I forgot to mention this in my last message...

On Sun, Dec 09, 2001 at 10:04:07PM -0800, Daniel Damouth wrote:
> From: "Mark Mielke" <mark at mark.mielke.cc>
> intelligent 'bots
> > I actually started coding away. As I intend all 'bots to function as
> > appendages to a single unit, I've had to take a look at socket code.
> What is the point of designing a robot team that cheats by communicating
> through sockets instead of normal messaging?  The bots will be playing a
> different game than the humans.

A different game? Isn't that what makes Netrek so interesting? With so
many variables, it is not often that one will see the 'same game',
twice. The planets will not be taken in the same order, the same number
of armies are not initially bombed in the same length of time, etc.

It is the *same game*, in that both games are Netrek. Both sets of
clients are forced to follow "THE" rules, in that they must all pass
through the ntserv interface. The fact that humans would rarely be
capable of synchronization at such a granular level may mean a
significant advantage for the robot team, but is this really morally
wrong somehow? Should the robot team restrict itself to "reflexes that
a human could make"? (i.e. purposefully don't notice the plasma, if
the way it is drawn on the COW client makes it invisible on top of the
enemy ship... wait until it gets closer...)
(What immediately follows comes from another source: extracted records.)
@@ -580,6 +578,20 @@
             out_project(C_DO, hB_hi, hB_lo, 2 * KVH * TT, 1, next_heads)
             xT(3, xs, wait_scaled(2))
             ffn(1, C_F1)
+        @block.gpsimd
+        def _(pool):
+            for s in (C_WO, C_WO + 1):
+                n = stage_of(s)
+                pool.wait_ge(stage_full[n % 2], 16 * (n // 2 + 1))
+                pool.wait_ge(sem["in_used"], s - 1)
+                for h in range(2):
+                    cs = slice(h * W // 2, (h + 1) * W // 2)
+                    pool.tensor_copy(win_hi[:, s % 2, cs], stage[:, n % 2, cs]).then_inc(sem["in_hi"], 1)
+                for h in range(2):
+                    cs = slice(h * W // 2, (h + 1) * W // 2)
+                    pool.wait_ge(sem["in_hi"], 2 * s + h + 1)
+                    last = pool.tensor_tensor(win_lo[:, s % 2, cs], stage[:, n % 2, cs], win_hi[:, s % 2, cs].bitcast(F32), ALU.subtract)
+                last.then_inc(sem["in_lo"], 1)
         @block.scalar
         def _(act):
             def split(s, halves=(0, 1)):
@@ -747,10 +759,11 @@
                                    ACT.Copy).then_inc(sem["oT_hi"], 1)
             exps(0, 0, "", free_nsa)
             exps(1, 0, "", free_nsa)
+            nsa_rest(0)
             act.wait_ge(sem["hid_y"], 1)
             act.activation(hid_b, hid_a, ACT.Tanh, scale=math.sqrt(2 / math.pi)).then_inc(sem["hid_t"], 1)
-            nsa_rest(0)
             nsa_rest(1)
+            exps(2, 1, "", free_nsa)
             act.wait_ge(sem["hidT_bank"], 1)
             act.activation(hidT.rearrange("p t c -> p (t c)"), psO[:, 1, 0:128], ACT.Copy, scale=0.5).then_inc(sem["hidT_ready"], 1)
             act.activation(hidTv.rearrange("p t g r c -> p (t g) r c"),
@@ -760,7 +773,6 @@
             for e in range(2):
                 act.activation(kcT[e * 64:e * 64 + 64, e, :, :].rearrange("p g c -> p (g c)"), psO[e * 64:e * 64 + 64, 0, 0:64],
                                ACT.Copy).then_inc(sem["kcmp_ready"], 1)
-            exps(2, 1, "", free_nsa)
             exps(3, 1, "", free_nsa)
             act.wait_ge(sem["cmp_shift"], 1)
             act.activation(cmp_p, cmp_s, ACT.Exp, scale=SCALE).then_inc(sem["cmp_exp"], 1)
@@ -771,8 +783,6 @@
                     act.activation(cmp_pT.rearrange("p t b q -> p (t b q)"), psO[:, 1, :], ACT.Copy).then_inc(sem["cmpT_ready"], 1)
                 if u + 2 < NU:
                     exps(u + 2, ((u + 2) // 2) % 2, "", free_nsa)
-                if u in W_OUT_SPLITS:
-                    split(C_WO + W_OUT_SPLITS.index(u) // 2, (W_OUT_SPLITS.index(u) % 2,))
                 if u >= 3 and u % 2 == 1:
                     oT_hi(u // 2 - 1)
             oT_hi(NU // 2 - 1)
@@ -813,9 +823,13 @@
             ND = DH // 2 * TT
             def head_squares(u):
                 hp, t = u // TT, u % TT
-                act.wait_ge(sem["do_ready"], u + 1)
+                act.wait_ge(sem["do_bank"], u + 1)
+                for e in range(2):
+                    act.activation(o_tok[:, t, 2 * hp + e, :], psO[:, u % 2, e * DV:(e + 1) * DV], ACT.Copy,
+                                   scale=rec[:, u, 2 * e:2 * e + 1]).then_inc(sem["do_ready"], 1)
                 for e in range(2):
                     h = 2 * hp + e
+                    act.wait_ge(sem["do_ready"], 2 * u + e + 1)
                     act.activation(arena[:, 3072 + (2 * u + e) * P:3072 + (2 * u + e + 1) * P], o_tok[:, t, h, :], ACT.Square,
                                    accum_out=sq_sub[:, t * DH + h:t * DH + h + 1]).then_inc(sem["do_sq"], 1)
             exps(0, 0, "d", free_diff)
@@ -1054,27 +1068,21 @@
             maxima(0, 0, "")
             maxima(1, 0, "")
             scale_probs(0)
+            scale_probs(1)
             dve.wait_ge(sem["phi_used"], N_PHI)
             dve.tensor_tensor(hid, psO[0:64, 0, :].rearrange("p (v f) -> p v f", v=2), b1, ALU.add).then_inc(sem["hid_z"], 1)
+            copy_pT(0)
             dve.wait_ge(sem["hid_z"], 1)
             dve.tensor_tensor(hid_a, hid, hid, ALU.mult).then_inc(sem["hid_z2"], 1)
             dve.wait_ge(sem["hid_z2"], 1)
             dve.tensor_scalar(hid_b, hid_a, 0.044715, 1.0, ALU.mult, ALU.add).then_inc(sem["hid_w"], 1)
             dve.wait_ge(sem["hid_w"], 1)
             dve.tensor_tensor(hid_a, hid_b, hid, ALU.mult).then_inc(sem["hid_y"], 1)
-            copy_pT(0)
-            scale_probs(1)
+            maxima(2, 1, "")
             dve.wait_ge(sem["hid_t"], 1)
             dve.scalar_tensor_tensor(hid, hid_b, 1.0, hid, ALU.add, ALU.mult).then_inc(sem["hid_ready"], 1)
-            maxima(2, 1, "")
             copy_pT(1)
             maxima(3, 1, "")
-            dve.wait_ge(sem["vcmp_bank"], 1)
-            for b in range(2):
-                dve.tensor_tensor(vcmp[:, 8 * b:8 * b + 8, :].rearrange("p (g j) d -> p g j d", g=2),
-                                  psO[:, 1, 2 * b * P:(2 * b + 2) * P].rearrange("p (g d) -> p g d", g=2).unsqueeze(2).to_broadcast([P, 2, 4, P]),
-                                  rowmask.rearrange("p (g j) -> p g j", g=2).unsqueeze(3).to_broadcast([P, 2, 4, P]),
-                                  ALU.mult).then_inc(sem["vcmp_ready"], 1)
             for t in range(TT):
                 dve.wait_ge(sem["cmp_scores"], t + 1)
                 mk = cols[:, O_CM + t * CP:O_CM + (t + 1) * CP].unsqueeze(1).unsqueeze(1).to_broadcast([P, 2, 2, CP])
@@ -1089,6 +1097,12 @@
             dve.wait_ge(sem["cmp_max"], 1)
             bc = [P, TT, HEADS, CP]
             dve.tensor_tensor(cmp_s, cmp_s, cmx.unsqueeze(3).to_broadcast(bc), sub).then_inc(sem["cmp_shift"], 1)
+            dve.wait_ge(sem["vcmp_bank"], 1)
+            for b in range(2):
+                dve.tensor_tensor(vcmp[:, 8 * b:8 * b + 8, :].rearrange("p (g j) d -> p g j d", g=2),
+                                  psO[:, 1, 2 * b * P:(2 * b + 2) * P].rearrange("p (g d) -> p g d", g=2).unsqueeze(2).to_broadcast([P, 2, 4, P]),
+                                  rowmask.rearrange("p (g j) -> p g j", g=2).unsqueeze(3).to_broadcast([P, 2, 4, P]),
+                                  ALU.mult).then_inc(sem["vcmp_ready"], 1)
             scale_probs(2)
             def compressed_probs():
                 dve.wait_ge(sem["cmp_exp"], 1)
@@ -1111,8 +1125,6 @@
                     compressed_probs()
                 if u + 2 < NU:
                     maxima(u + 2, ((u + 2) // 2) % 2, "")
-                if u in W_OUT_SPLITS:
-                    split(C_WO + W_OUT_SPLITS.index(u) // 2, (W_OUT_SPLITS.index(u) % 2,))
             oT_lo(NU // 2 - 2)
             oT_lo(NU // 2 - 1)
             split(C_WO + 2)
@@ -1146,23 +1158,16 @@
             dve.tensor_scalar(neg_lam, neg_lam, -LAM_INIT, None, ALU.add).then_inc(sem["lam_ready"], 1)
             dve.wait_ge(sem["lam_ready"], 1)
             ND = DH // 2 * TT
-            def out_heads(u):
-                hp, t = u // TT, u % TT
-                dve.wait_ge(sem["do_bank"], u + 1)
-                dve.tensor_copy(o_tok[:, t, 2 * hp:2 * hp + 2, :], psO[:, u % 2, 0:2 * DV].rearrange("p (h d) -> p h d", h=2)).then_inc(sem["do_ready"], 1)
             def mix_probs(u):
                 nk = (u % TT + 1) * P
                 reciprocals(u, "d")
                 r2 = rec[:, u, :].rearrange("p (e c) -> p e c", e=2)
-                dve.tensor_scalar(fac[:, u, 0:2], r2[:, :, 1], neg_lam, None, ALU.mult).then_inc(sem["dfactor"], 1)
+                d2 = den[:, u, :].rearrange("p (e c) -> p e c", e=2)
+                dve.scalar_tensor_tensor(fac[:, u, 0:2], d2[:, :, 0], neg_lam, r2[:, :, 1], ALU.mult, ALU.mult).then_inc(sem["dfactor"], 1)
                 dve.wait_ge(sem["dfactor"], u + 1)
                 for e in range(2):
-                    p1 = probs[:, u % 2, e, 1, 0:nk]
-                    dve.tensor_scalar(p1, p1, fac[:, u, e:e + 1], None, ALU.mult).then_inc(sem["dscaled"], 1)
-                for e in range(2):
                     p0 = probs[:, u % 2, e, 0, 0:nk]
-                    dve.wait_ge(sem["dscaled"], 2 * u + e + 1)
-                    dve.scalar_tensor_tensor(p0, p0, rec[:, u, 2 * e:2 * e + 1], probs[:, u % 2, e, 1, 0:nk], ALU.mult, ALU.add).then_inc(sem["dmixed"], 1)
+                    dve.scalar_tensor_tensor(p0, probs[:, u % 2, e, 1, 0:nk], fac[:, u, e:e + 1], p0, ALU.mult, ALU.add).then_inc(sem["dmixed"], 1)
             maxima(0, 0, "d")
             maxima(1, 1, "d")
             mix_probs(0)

What kind of restrictions are these?

The "rules" of Netrek are defined in the server that this mailing list
was created for. There is no "rule" that says that team mates cannot
share information either through talking to each other (on the phone,
or across the room), or through datastream.
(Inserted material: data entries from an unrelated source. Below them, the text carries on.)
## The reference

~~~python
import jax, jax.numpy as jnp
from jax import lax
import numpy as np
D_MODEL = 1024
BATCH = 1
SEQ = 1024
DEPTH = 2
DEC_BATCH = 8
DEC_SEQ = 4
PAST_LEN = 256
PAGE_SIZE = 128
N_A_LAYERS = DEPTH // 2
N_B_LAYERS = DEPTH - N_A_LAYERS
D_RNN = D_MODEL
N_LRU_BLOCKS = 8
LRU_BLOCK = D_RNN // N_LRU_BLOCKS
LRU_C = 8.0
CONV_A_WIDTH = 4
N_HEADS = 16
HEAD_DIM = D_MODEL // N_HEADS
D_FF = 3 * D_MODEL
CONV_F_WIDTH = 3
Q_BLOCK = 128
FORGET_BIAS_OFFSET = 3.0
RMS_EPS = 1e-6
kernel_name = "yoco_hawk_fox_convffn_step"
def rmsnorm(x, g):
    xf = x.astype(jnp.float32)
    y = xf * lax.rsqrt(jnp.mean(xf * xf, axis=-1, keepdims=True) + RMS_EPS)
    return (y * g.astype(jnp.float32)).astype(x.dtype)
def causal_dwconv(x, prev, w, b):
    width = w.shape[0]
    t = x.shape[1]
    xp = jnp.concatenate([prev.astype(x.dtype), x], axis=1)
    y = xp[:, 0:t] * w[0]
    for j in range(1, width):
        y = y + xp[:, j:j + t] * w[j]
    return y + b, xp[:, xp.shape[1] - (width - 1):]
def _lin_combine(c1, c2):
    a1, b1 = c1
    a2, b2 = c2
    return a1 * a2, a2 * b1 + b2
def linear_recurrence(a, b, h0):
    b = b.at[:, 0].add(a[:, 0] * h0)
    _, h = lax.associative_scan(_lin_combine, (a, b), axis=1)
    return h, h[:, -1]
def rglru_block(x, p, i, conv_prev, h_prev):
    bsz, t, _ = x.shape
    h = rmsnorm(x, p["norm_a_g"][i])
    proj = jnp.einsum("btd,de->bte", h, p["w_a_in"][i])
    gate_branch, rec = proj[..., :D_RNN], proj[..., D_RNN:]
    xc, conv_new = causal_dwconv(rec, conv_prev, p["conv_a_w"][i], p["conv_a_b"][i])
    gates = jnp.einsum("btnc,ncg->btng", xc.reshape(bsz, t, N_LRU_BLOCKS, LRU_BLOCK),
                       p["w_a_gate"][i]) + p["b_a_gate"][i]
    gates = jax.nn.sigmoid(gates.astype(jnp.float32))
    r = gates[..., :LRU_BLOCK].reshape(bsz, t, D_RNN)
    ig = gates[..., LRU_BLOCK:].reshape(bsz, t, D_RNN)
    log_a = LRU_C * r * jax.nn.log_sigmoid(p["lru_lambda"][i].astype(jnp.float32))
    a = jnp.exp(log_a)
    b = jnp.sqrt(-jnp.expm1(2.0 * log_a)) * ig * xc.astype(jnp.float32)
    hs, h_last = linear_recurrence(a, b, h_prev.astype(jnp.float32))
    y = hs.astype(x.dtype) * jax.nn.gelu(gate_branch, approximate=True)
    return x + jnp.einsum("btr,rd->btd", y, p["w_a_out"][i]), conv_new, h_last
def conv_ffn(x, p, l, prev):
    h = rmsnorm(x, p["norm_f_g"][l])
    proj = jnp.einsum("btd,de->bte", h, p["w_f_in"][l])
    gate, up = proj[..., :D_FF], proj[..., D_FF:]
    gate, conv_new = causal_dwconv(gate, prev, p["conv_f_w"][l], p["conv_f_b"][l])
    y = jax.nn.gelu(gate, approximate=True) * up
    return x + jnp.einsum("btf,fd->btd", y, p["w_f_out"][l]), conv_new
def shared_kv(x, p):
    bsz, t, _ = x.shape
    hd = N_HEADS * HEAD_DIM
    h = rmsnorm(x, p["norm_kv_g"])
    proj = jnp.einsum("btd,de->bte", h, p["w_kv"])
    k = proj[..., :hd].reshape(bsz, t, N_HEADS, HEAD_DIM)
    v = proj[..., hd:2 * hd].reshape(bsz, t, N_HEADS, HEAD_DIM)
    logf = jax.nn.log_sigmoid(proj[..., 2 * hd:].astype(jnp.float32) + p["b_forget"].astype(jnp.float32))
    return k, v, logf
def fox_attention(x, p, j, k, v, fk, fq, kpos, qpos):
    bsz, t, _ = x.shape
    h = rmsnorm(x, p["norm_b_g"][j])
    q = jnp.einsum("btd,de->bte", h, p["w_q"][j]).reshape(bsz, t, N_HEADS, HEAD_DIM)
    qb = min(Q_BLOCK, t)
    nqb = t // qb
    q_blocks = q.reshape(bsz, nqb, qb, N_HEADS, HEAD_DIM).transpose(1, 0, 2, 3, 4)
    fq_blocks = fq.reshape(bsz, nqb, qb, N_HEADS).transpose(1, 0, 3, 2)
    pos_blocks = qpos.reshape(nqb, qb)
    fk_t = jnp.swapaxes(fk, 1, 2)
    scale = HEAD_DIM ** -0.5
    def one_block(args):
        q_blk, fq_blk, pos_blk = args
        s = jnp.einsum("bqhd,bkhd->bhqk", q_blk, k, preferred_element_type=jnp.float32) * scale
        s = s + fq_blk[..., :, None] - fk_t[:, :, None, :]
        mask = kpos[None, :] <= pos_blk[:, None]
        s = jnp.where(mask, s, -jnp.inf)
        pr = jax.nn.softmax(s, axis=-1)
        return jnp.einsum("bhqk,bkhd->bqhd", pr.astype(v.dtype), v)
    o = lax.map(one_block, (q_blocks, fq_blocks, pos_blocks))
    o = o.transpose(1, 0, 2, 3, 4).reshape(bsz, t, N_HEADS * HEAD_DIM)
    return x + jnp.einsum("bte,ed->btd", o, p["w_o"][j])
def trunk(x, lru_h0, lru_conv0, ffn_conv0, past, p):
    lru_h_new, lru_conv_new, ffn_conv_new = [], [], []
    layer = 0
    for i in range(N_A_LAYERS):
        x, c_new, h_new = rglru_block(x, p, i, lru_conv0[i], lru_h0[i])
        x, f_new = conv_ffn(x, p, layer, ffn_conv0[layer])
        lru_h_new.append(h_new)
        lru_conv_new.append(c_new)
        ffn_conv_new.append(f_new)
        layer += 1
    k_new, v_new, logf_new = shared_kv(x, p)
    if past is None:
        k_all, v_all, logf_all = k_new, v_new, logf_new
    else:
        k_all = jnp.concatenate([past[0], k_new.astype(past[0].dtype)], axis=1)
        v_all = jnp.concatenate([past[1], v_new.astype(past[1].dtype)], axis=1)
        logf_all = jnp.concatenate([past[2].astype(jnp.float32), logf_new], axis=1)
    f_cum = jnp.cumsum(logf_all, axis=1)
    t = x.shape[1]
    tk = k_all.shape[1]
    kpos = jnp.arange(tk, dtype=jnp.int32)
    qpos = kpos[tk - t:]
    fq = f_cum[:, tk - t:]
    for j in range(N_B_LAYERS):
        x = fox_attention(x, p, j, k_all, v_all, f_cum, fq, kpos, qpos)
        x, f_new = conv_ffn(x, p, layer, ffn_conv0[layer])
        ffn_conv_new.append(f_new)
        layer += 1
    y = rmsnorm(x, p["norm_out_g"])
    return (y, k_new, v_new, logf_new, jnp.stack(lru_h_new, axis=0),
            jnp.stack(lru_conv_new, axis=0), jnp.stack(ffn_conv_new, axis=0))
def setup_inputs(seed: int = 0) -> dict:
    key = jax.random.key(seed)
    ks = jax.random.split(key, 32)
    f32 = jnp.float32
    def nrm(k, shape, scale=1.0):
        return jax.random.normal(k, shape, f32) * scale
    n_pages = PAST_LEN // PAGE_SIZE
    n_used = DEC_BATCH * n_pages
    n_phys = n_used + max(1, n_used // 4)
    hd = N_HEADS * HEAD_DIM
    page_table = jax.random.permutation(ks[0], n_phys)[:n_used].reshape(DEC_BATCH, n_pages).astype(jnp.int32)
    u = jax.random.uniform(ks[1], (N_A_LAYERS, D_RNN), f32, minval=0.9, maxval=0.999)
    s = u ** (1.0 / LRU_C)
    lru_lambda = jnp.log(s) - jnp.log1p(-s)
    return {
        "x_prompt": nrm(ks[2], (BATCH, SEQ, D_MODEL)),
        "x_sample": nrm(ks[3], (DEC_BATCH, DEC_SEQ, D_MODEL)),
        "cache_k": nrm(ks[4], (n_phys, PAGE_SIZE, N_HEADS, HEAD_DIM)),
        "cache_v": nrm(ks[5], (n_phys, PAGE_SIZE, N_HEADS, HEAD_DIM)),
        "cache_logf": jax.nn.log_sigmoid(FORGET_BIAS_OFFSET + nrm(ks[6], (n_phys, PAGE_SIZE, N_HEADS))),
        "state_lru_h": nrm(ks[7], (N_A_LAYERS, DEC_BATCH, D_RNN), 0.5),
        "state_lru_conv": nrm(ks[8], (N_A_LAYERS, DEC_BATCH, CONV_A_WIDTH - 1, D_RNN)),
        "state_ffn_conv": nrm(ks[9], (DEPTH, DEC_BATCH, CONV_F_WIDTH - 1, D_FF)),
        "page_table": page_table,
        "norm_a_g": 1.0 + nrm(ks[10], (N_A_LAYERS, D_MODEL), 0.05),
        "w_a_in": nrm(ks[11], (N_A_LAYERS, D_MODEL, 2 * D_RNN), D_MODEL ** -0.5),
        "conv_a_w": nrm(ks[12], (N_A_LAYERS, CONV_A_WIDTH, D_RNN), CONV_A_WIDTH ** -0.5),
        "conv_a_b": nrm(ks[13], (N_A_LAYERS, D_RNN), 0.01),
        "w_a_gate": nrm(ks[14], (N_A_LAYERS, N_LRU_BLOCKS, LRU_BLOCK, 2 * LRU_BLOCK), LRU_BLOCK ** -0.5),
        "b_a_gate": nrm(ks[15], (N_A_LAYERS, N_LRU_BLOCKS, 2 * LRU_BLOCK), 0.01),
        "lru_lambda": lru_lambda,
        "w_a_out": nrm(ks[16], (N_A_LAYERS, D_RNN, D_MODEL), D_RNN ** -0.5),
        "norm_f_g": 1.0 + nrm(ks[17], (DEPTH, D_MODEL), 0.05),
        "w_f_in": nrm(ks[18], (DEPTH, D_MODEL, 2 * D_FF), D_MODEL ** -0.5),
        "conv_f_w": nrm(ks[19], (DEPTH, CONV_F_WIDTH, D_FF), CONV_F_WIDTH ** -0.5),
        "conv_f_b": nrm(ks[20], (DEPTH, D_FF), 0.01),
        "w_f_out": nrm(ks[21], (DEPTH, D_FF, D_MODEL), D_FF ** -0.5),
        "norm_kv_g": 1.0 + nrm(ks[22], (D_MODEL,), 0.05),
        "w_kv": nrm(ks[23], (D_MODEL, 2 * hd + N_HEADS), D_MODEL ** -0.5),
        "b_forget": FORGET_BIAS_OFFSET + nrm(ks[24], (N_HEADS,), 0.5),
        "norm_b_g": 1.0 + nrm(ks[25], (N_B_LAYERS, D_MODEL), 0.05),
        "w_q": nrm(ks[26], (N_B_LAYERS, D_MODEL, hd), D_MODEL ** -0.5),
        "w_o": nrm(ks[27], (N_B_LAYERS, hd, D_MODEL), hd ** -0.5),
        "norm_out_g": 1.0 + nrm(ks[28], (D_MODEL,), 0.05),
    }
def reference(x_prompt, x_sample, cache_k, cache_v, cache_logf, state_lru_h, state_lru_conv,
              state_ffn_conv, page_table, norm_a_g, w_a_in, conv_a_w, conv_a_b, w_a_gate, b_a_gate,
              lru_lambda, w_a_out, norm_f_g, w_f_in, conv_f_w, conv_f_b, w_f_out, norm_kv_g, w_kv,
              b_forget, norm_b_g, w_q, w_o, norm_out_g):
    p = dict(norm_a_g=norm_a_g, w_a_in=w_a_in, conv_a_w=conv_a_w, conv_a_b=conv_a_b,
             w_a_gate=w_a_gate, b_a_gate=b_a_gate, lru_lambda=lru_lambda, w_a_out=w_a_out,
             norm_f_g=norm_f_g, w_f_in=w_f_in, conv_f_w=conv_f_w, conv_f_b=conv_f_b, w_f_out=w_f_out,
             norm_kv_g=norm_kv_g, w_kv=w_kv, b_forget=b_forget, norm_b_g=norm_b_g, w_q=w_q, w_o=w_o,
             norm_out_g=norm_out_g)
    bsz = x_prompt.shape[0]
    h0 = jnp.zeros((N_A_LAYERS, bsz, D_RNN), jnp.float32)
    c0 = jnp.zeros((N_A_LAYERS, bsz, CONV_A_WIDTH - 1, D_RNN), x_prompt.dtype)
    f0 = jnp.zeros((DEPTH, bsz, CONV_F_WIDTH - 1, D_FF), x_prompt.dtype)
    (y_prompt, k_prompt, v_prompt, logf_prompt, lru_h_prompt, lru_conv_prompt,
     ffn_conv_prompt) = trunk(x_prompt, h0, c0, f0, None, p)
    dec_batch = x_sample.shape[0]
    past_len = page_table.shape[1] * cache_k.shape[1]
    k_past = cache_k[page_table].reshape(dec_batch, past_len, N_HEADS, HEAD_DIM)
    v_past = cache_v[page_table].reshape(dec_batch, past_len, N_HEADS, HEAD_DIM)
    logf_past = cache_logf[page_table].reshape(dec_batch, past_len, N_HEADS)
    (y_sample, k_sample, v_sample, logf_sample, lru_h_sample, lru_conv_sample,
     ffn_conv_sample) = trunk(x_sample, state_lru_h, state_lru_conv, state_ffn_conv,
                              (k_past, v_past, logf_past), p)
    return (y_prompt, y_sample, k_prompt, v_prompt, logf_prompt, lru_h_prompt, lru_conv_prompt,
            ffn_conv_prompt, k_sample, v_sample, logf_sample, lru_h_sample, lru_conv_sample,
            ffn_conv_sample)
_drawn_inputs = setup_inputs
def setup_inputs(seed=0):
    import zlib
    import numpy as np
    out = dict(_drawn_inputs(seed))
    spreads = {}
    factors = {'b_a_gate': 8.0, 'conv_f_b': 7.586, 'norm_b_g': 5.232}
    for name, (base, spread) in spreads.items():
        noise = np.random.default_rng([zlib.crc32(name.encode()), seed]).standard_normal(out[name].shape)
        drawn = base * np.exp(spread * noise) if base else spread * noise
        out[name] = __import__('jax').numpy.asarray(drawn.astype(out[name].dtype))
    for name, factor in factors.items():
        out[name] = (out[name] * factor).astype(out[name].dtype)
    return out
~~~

A human can relay a rather complicated message through the messaging
system such as "ogg F4, sync on R2". They can often generate these
messages using macros. A human player can parse the message, use
a little bit of interpretation regarding where and how they should
be positioned, and jump into it, with the confidence that they will
be able to deal with any situation that arises by carefully watching
their opponents.

Other than inefficiency, this is no different than 'bots communicating
with each other, or further, a single 'bot manipulation all ships.

As I mentioned before, one of the primary problems with 'bots of the
past, is the scheduling of available resources. Two robots should
never bomb the same planet at the same time unless it is determined
that sufficient armies exist on that planet, and that there is a time
window that requires two robots to performing bombing in order to
complete successfully instead of one. Human players instinctly know
this, and when they see somebody ahead of them, will usually choose
correctly as to who remains and bombs, and who tackles another planet.

The 'bots don't know *anything* instinctively. Programming them to
think ahead by several planets, and several enemy moves, and then
distributing the work appropriately is only more efficient. It isn't
really any worse than having a Captain of the team who is an observer,
messaging the team "Ok, R2... you take Hyd, and R3, you bomb Ear."

It's just more efficient. Would you expect a robot team to be more
efficient, or less efficient, than a human team?